The man’s death was carefully orchestrated to extract the maximum pain, terror and public drama. His body was kneed in the back so that it fell face-down into the marsh pool: it is even possible that he was still just alive then, for traces of bog-water were found in his respiratory tract. Why the ‘triple-fold’ killing? In Ireland, too, Iron Age bog-bodies show signs of excessive violence, some of which was post-mortem. The bodies of two young men, who both died in around 300 BC, were discovered in Cos Offaly and Meath 2003. They had met savagely violent ends and their dead bodies had been mutilated.
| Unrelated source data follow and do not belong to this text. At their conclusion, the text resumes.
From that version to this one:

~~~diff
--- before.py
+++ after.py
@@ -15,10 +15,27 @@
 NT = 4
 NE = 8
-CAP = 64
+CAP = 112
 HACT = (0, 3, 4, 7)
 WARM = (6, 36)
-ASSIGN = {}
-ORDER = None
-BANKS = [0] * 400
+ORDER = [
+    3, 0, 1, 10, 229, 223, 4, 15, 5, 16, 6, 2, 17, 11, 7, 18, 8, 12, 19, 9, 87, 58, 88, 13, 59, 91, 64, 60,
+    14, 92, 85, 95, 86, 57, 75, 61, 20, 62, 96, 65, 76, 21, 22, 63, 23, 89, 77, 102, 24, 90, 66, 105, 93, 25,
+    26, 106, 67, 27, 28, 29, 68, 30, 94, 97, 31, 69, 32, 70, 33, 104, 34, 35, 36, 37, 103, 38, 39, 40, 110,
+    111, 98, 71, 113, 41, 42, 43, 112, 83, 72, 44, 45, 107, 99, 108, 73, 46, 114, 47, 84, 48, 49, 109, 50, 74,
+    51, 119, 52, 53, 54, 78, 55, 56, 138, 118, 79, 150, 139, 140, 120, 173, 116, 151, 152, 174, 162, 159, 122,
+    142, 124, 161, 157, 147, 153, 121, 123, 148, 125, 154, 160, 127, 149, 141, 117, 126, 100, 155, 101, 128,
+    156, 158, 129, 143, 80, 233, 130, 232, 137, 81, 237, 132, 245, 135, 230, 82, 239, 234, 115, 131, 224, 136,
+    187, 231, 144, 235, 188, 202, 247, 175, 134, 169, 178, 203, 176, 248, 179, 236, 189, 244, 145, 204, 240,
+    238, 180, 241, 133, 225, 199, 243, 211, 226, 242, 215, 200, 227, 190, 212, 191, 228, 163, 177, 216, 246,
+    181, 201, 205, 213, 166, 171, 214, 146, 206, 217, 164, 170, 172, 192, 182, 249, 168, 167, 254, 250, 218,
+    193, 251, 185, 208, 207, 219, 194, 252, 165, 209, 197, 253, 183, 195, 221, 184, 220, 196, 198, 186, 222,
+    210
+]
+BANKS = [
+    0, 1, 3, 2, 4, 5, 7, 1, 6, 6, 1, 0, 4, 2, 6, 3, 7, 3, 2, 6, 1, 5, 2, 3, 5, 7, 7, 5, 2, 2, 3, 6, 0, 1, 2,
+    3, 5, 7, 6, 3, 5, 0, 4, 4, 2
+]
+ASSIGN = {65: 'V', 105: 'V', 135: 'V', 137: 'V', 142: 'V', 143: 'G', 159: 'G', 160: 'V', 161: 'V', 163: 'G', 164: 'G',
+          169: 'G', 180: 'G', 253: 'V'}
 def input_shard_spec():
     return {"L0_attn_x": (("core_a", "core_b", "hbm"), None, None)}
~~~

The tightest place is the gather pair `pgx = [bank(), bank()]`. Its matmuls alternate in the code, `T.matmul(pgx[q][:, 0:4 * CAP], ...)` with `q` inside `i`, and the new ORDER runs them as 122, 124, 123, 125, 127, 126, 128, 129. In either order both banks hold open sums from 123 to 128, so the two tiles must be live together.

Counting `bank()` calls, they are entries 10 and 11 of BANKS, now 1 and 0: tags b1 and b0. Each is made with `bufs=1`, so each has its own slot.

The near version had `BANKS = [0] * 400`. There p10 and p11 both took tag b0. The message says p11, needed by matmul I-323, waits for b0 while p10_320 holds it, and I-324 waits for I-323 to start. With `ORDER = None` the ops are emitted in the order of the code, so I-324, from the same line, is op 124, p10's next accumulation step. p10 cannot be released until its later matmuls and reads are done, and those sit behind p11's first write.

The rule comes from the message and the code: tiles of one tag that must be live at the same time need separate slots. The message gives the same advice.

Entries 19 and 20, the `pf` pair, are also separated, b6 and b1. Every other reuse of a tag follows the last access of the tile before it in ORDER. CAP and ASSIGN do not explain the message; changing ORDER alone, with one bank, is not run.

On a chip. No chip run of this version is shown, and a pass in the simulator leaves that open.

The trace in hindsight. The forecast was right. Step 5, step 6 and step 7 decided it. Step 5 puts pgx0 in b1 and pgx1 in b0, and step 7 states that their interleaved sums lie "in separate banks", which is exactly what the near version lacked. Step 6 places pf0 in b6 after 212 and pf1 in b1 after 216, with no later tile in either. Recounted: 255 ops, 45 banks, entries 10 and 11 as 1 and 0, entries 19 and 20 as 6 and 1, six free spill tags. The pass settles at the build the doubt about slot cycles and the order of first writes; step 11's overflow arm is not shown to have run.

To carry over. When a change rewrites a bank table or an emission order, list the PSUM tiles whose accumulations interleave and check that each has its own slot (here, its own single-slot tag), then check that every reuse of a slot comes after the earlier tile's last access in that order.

Old Croghan Man was huge, more than 6ft 6” tall and of stocky build; Clonycavan Man was slight, but the expensive foreign gel used to dress his hair suggests that he was of his high status.

Many bog-bodies show signs of having consumed strange ‘last suppers’ just before their deaths. Lindow Man had eaten a strange kind of ‘famine’ bread made up of many different seeds and cereal grains but also including mistletoe which, according to the Roman writer Pliny, was associated with druidic ritual. Meanwhile, findings suggest Old Croghan’s regular diet had been rich in meat, but his last meal was entirely vegetarian.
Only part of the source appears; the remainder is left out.